South Africa’s investments in digital infrastructure, open learning systems, blended education models and AI-enabled student support are therefore aimed not only at modernisation, but at confronting structural inequality before it is reproduced “faster, at greater scale, and with less visibility” in digital form.

A central theme of the address was the need to reposition technical and vocational education within the global AI conversation.

The Minister observed that much of the international discourse focuses on elite universities and high-skill knowledge workers, while neglecting artisans, technicians, renewable energy specialists, robotics engineers and healthcare technologists who will underpin future economies.

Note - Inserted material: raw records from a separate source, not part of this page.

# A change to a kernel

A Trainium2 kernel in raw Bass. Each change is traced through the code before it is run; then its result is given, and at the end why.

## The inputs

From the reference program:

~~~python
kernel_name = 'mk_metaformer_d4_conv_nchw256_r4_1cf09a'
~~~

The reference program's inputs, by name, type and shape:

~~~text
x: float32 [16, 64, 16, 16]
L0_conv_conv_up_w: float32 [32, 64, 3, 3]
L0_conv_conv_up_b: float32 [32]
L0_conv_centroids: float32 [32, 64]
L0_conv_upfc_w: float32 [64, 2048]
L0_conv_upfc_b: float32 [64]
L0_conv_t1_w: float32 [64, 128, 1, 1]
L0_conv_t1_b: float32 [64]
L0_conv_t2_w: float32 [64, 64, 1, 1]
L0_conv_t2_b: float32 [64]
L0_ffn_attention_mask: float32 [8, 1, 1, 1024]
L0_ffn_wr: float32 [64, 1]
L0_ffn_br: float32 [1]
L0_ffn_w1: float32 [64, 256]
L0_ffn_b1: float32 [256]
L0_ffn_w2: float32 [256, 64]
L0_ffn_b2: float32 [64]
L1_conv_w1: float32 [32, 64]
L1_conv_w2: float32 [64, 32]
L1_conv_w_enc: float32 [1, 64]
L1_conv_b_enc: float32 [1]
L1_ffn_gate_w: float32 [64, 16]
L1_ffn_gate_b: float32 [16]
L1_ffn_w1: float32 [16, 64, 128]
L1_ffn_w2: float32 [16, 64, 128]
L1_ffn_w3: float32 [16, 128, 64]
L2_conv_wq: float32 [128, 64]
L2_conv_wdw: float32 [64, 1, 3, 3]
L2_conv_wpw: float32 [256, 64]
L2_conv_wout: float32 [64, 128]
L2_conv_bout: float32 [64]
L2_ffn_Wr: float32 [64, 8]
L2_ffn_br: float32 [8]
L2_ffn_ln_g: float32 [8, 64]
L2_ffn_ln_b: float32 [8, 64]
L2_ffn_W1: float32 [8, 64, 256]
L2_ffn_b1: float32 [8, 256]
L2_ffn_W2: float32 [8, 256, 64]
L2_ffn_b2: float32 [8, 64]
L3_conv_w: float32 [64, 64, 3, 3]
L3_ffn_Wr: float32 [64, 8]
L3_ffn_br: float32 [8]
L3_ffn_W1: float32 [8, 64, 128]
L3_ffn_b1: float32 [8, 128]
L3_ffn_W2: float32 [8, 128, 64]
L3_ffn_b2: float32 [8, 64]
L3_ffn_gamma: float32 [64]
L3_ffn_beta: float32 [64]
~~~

“For Africa, where tens of millions of young people enter labour markets every year, many without access to university education, the question of how artificial intelligence connects to technical and vocational training is central to any serious development agenda,” he said.

He emphasised the importance of linking AI and digital transformation directly to industrialisation, infrastructure development and employment creation. South Africa, he noted, is prioritising industry-linked learning, work-integrated learning, micro-credentials and flexible education pathways that allow lifelong learning.

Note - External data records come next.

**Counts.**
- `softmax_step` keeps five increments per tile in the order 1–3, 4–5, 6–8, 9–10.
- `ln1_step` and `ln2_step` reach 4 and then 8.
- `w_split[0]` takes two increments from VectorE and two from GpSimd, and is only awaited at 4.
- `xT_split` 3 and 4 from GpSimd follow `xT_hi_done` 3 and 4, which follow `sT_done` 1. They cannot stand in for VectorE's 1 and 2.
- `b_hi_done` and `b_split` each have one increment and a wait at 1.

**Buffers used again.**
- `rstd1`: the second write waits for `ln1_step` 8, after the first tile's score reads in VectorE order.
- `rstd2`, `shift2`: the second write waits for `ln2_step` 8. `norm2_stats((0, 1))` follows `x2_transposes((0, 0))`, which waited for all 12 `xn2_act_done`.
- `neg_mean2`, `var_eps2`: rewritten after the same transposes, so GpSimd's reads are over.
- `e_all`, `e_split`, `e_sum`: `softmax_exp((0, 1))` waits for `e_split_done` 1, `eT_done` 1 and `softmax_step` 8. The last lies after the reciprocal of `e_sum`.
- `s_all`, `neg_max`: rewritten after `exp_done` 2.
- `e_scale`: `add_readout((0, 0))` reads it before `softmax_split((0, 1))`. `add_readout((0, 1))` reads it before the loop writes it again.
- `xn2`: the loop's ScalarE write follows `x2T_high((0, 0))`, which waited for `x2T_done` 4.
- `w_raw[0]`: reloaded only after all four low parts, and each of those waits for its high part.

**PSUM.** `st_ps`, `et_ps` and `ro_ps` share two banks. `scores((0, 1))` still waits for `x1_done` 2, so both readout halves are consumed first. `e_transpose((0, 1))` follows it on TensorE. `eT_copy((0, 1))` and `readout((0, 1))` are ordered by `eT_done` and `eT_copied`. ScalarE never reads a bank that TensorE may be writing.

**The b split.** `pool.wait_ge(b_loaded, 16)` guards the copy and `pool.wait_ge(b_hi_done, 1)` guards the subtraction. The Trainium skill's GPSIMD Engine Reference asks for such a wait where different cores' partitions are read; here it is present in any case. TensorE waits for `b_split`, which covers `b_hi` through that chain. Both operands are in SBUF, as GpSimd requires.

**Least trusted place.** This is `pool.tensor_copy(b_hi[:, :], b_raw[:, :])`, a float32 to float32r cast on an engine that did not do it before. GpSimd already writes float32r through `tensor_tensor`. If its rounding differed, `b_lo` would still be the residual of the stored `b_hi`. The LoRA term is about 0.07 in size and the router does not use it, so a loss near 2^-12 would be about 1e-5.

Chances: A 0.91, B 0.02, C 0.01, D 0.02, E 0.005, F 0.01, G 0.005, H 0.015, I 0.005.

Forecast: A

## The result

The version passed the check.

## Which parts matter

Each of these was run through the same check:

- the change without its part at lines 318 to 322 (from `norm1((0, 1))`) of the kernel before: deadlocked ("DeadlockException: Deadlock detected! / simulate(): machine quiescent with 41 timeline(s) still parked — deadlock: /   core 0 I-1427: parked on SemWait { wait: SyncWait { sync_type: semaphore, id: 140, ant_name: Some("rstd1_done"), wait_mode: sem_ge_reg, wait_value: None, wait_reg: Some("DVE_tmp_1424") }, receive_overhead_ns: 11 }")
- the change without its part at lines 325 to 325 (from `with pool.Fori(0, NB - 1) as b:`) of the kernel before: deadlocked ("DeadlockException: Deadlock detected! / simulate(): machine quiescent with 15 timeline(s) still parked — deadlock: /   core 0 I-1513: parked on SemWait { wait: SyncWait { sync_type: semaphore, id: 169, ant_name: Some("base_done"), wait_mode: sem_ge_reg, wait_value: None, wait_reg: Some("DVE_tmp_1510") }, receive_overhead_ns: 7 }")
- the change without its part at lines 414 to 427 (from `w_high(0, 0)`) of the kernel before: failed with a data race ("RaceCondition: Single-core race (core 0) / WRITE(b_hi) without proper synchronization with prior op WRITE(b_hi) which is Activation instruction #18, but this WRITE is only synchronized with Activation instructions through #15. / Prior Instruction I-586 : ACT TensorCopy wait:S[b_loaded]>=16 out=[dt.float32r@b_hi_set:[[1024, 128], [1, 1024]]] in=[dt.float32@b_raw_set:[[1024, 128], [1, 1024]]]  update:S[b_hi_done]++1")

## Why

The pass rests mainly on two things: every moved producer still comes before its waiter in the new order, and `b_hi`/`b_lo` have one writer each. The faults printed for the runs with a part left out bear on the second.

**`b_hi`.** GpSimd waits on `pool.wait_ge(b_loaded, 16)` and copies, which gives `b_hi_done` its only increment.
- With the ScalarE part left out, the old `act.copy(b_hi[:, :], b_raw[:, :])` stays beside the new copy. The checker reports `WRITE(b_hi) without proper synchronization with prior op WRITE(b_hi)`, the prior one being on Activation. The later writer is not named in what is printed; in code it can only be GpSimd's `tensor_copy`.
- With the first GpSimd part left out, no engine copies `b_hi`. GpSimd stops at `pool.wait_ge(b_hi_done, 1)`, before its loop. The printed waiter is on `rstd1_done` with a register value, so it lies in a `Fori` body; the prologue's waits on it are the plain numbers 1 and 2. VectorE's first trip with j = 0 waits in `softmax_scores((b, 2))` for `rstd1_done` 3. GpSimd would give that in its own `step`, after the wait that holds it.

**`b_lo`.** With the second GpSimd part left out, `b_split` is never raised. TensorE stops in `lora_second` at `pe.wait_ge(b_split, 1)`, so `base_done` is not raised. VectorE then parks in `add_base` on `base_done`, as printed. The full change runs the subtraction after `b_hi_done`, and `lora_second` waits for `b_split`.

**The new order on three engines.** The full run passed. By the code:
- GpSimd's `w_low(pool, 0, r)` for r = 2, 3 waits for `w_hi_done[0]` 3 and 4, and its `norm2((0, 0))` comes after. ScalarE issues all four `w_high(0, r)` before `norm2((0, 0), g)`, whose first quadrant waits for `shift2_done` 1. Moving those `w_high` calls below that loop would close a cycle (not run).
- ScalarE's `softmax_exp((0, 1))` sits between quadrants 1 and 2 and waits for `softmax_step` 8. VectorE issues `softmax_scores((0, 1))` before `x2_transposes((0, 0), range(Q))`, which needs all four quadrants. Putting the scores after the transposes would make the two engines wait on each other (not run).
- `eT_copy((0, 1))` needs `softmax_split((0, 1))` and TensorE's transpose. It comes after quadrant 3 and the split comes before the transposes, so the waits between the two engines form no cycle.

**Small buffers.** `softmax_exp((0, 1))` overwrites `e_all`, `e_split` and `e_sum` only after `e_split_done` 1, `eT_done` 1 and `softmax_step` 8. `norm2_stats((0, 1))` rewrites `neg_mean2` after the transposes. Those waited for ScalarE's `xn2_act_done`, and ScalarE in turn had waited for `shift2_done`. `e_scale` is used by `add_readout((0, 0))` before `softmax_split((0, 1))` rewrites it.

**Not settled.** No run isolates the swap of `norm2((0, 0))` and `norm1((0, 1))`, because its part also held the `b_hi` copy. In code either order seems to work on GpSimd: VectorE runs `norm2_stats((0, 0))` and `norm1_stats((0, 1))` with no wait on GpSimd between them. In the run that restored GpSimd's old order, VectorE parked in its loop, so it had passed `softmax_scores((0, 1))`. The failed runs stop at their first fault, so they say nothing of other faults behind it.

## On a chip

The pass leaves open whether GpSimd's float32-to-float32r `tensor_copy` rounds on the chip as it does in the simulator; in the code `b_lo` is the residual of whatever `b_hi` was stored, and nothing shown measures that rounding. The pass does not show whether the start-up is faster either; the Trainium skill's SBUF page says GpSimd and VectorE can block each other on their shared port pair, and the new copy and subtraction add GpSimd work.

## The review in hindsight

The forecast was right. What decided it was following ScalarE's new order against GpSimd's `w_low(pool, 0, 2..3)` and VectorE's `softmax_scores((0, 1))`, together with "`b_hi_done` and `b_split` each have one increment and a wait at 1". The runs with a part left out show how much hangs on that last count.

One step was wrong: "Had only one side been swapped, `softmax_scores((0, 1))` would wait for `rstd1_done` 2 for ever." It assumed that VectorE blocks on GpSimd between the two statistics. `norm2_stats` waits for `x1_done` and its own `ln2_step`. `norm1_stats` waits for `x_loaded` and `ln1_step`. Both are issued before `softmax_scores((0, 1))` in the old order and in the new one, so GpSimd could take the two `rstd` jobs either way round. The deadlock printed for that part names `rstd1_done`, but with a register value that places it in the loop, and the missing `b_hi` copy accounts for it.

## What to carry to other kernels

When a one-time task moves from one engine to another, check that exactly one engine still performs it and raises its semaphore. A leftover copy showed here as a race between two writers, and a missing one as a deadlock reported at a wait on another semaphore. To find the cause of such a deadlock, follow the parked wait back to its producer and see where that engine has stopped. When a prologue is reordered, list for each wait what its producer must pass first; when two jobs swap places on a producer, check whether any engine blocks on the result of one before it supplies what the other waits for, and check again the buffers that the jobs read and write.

“The notion that education is something that happens once, in youth, before the real world begins, is over,” he said.

The Minister also welcomed growing cooperation between South Africa and China in vocational education and digital skills development, referencing China’s Luban Workshop model and its integration of digital skills into vocational curricula as offering valuable lessons for the African context.

Turning to global governance, Minister Manamela described the development of AI standards and regulatory frameworks as the defining challenge of the era.

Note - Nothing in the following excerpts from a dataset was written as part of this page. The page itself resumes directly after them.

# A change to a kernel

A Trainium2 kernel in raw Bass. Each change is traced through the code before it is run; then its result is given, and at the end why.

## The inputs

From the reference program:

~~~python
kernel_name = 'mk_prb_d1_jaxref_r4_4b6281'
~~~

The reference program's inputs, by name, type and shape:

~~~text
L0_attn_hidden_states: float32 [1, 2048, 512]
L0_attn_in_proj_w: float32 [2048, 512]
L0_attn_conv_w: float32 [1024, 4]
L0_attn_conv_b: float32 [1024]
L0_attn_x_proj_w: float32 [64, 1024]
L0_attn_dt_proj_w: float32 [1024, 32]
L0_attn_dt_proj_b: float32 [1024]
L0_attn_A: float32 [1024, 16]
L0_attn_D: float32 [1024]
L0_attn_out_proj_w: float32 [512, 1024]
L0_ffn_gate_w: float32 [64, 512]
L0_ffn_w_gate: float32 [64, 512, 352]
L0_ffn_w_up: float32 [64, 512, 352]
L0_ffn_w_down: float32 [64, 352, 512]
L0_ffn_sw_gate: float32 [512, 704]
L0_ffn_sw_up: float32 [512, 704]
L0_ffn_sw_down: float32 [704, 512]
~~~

He warned that current frameworks are largely shaped by a small number of technologically advanced countries and powerful corporations, with the Global South often relegated to observer status.

“This must change, and it must change urgently,” he said.

AI governance, he argued, cannot be legitimate or just without incorporating the developmental realities, ethical traditions and linguistic diversity of the majority world. A system designed without the participation of the Global South risks being “designed against us, not through malice, but through indifference.”

He called for transparency, accountability and safeguards against algorithmic discrimination, noting that biased systems can amplify inequality under the guise of mathematical objectivity.

Minister Manamela also cautioned against the unchecked commercialisation of educational AI.

“Knowledge is a public good. Education is a human right,” he said. “When AI systems in education are designed primarily to extract profit, the interests of learners and the public interest are subordinated to the interests of shareholders.”

South Africa, he affirmed, intends to play an active role in shaping international AI standards through UNESCO processes and multilateral forums, arguing that Africa must be a producer of norms rather than merely a consumer of technologies developed elsewhere.

Drawing parallels with previous technological revolutions, from the printing press to the internet, the Minister concluded that the impact of AI will ultimately be determined not by the technology itself, but by political choices about control, accountability and the distribution of benefits.

“The question before us is whether we possess the imagination and collective will to ensure that this extraordinary technology serves the many rather than the few,” he said.

Returning to the image of the rural student, he reminded delegates that decisions made in international forums will shape whether AI becomes part of her liberation or “simply another mechanism of her exclusion.”

“She has asked us a question,” he said. “Let us make sure that, when she asks it again in ten years’ time, we can answer it honestly.”

The World Digital Education Conference brings together education leaders, policymakers and technology experts from across the globe to explore the role of digital and intelligent innovation in shaping the future of learning.